His songs "Khuda Buwad Yaret", "Asman Khalist", "Agar Bahar Beyayad", "Laili Laili Jan", "Chashme Siya Dari", "Zim Zim (Kajaki Abroyet)" and many others, are known by the vast majority of Afghans. They are ranked as some of the greatest songs created in Afghanistan's musical history.

Zahir was listed as one of 50 golden voices in history who have made their mark internationally, according to National Public Radio (NPR).

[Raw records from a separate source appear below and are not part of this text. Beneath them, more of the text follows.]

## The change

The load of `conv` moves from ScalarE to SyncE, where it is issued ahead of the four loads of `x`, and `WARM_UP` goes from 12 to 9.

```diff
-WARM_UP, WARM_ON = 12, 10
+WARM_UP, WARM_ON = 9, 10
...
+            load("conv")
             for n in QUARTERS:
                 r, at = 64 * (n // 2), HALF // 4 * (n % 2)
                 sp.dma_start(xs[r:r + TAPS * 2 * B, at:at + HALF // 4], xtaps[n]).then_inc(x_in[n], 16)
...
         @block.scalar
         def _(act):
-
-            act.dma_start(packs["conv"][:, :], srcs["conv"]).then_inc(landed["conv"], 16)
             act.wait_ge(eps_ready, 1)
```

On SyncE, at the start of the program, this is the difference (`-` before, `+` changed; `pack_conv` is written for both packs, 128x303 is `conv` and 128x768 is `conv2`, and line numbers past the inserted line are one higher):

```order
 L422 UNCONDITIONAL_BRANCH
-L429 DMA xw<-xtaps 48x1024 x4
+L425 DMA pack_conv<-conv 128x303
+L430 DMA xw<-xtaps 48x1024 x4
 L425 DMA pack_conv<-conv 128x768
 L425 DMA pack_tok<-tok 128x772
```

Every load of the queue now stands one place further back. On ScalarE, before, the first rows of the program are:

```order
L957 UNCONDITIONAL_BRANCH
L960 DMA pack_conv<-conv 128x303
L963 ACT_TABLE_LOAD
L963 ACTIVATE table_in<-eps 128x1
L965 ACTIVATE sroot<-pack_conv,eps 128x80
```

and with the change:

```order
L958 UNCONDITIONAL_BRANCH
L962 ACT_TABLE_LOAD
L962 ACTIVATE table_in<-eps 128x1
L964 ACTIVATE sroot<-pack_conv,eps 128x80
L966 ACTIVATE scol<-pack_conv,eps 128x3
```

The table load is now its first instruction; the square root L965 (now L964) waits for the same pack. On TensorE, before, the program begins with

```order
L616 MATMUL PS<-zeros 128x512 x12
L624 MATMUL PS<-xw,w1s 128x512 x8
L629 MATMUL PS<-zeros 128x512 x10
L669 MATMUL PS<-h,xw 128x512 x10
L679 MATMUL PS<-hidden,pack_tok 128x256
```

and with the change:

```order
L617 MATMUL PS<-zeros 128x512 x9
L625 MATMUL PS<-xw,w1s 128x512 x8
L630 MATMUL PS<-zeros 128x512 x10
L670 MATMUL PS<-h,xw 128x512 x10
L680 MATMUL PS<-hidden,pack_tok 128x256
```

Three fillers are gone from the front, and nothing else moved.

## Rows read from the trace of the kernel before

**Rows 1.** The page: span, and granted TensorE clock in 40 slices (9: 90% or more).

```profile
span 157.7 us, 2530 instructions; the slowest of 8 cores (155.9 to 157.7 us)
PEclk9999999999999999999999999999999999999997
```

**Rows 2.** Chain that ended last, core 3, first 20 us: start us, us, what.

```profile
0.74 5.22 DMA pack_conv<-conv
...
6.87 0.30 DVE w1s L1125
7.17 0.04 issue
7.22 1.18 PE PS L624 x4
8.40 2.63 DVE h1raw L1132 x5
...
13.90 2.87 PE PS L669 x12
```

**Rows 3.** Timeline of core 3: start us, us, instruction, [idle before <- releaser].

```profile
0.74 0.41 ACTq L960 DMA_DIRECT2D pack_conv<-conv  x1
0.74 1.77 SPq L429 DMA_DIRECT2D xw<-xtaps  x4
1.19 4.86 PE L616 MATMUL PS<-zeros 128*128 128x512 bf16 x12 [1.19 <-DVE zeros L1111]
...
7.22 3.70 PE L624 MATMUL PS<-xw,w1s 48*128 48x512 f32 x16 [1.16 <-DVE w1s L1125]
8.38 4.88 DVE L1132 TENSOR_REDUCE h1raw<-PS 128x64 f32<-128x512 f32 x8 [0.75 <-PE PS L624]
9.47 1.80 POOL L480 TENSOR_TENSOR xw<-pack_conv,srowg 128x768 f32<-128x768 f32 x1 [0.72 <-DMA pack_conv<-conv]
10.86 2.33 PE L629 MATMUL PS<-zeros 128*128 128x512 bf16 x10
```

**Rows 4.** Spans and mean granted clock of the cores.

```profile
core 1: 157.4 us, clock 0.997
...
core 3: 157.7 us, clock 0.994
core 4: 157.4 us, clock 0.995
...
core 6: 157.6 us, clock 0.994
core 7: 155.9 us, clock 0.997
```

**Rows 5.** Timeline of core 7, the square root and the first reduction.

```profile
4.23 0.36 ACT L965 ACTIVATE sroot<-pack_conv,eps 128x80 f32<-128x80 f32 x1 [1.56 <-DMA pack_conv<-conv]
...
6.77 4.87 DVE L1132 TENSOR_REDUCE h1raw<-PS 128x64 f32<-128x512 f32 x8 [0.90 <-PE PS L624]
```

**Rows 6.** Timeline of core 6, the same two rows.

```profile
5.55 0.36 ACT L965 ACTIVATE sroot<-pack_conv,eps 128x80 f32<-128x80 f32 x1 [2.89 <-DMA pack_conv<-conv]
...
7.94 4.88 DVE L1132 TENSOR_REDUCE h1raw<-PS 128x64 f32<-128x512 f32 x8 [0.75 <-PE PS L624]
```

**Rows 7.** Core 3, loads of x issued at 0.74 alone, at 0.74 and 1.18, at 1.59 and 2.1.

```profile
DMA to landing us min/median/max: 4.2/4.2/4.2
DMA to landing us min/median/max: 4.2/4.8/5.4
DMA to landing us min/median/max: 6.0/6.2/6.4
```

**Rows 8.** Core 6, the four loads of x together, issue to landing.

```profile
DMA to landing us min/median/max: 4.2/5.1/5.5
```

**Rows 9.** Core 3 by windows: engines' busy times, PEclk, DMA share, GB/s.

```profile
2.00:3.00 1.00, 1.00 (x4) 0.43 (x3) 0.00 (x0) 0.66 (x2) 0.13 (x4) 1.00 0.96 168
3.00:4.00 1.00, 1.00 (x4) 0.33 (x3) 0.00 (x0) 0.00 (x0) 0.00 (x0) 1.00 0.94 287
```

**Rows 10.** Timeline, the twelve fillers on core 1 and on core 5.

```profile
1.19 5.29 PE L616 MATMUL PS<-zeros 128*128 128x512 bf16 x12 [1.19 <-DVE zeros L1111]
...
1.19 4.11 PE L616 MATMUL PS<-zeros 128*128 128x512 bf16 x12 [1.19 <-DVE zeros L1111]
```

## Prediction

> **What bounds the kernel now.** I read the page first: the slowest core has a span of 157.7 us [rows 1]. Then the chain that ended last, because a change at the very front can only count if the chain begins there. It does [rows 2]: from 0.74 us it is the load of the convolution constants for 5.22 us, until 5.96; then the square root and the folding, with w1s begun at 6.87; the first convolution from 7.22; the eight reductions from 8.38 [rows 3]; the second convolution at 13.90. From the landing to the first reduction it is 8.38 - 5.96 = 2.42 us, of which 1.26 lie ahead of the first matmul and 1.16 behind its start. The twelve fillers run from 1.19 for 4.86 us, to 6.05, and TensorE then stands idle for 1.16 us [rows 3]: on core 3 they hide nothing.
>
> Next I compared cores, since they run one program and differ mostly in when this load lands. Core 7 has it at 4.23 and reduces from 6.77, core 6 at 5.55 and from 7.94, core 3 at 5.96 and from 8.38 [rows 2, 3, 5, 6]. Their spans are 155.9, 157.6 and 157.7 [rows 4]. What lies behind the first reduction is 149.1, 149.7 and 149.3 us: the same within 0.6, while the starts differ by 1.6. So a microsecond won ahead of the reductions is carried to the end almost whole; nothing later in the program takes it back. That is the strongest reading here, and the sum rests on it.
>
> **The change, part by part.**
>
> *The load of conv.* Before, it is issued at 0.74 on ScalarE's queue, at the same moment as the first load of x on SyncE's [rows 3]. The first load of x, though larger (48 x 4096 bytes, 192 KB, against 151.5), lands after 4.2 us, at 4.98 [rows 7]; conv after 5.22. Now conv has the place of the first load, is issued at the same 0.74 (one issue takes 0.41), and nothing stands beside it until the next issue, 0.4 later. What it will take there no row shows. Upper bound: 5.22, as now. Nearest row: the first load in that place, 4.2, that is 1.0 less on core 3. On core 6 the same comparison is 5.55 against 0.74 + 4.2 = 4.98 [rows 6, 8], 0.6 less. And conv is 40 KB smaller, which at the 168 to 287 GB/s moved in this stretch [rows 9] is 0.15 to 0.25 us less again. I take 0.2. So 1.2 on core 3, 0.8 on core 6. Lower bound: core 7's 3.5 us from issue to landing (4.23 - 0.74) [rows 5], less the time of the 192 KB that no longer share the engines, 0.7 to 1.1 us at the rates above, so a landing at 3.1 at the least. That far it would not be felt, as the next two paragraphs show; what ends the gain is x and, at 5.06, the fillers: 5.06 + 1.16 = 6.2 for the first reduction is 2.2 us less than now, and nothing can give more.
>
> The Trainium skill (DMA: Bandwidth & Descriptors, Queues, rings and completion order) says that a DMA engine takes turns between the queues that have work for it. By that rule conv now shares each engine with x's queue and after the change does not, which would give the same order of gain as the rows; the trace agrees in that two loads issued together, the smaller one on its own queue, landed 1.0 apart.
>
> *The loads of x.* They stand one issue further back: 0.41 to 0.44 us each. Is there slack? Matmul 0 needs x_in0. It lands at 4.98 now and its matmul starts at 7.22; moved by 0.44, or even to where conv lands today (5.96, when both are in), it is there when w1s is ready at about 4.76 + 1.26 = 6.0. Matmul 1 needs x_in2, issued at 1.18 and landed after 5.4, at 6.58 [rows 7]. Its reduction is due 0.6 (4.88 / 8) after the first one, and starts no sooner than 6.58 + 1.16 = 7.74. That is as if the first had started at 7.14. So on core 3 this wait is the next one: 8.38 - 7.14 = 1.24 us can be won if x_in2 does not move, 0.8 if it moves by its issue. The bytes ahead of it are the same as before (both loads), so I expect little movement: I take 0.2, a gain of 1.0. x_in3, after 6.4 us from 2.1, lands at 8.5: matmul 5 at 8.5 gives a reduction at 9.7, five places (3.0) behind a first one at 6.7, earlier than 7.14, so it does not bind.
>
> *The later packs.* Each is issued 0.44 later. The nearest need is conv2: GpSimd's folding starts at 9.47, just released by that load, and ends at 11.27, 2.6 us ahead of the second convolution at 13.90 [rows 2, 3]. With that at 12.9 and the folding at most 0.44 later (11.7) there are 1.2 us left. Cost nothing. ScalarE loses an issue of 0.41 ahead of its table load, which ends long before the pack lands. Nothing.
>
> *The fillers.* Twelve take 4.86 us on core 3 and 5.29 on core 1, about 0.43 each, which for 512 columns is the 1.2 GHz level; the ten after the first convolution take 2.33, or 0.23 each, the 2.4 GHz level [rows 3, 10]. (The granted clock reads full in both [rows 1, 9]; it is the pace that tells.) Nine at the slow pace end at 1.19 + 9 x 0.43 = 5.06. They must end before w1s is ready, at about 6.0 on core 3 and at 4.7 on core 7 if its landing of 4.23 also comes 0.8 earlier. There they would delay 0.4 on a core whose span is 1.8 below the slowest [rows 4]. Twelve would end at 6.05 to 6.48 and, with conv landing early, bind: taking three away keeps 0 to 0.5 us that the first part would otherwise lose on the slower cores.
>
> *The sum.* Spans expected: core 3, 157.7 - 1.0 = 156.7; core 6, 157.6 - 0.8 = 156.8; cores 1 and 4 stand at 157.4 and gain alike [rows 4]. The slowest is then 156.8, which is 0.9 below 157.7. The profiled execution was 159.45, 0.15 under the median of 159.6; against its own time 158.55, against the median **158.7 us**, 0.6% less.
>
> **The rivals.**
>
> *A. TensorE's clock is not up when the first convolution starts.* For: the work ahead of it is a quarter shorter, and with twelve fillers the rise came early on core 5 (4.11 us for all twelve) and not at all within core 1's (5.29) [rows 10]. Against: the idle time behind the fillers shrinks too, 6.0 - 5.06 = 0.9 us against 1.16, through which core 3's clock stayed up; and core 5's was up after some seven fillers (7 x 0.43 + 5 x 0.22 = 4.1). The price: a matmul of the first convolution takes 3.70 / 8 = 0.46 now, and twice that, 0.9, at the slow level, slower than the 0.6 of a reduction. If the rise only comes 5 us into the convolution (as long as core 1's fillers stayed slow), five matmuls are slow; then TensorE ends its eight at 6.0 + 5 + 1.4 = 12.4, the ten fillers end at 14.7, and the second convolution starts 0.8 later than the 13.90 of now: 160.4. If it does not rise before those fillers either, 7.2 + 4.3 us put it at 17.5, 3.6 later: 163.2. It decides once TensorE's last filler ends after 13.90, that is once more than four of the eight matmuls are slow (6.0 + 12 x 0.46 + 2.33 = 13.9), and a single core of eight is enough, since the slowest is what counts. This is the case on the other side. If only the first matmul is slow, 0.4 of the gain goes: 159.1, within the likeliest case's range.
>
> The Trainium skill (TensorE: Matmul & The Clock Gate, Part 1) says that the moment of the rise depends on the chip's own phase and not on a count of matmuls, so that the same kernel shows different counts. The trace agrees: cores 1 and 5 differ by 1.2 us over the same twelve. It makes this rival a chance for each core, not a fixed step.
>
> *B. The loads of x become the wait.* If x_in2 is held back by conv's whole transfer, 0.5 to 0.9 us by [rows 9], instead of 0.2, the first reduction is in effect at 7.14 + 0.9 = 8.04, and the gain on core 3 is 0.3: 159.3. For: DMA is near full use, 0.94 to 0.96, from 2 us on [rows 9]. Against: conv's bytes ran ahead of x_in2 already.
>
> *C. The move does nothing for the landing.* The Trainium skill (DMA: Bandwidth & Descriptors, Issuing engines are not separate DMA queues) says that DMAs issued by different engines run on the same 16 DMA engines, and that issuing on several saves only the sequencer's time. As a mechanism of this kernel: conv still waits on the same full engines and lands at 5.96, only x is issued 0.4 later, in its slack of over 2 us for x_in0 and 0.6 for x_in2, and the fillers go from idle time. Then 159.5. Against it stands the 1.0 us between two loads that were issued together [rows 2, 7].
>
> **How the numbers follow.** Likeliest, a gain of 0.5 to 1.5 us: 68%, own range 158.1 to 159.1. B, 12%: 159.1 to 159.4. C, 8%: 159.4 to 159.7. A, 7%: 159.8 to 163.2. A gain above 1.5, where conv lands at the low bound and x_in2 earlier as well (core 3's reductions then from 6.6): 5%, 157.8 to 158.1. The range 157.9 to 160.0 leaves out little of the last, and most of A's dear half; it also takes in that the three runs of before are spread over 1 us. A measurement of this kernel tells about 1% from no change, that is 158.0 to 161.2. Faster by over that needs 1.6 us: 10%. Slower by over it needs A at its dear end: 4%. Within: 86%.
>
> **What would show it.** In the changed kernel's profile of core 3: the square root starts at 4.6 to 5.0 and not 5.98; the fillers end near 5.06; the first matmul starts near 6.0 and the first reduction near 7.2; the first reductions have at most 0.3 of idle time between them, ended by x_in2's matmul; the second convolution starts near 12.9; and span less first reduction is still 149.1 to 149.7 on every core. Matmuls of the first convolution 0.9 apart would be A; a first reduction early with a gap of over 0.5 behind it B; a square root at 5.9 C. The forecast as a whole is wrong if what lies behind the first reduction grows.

The Academy Award–nominated American film director Sam French was selected in 2018 to direct a documentary film about Zahir's life.

== Discography ==
=== Afghan music albums ===
- Vol. 1 – Dilak am (1973)
- Vol. 2 – Bahar (1973)
- Vol. 3 – Shab ha ye zulmane (1974)
- Vol. 4 – Mother (1974)
- Vol. 5 – Awara (1975)
- Vol. 6 – Ghulam-e Qamar (1975)
- Vol. 7 – Sultan Qalbaam (1976)
- Vol. 8 – Az Ghamat Hy Nazaneen (1976)
- Vol. 9 – Gulbadaan (1971)
- Vol. 10 – Yaare Bewafa (1977)
- Vol. 11 – Lylee (1977)
- Vol. 12 – Ahmad Zahir and Jila (1978)
- Vol. 13 – Ahange Zindagee (1978)
- Vol. 14 – Shab-e Hijraan (1979) (posthumous release)

Note: Audio cassette versions of many of Zahir's Afghan Music albums are missing some songs that are present on the original vinyl records.

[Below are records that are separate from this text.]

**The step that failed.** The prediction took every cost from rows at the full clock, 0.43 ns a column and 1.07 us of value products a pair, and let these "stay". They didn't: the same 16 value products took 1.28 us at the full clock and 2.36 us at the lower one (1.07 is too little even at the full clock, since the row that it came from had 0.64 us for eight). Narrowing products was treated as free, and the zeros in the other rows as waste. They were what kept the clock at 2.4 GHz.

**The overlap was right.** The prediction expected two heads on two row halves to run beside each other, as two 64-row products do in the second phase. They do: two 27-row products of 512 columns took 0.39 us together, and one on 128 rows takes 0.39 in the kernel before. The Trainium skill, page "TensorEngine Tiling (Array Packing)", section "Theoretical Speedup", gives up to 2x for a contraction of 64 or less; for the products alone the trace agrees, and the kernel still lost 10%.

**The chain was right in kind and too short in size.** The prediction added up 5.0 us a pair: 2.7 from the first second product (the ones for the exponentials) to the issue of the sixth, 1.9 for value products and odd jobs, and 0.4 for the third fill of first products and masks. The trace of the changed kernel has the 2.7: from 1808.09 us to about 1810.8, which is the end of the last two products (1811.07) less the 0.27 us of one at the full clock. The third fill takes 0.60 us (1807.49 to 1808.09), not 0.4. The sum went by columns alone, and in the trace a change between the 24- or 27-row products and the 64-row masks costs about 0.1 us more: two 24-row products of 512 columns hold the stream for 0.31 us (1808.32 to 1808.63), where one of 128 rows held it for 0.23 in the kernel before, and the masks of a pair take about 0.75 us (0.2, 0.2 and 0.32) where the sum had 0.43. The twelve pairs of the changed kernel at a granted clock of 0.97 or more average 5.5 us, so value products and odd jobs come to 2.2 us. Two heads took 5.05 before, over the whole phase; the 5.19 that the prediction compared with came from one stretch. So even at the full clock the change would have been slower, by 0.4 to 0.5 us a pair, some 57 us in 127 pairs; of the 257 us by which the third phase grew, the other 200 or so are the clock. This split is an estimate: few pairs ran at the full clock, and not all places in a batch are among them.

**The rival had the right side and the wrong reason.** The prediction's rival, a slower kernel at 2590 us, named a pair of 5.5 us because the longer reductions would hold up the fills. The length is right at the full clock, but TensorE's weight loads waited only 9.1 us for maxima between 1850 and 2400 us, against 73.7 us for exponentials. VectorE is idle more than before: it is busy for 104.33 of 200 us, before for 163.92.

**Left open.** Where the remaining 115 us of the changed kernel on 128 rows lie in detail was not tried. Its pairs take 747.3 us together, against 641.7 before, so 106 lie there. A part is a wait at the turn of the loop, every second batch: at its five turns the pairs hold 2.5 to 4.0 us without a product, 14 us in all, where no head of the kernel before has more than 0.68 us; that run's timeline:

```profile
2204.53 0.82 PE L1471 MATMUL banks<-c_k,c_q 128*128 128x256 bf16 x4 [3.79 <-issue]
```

=== Ariana music albums ===
- Vol. 1 – Daard-e Dil (1972)
- Vol. 2 – Mosum-e Gul (1977)

Note: The original Ariana Music record albums contain many hidden tracks.

=== Music center albums ===
- Vol. 1 – Ashiq rooyat Mon (1973)
- Vol. 2 – Neshe Gashdum (1976)
- Vol. 3 – Lylee Jaan (1977)
- Vol. 4 – Ahmad Zahir Ba Sitara Haa (1977)
- Vol. 5 – To Baamanee (1978)

=== Other discography information ===
- He only recorded 2 music videos on Radio Kabul TV: "Laylee Jaan" in 1976 and "Khuda Buwat Yarret" in 1977.
- Zahir recorded several songs in Radio Kabul and Radio Afghanistan studios which later came out as albums. Eight of these albums have been released.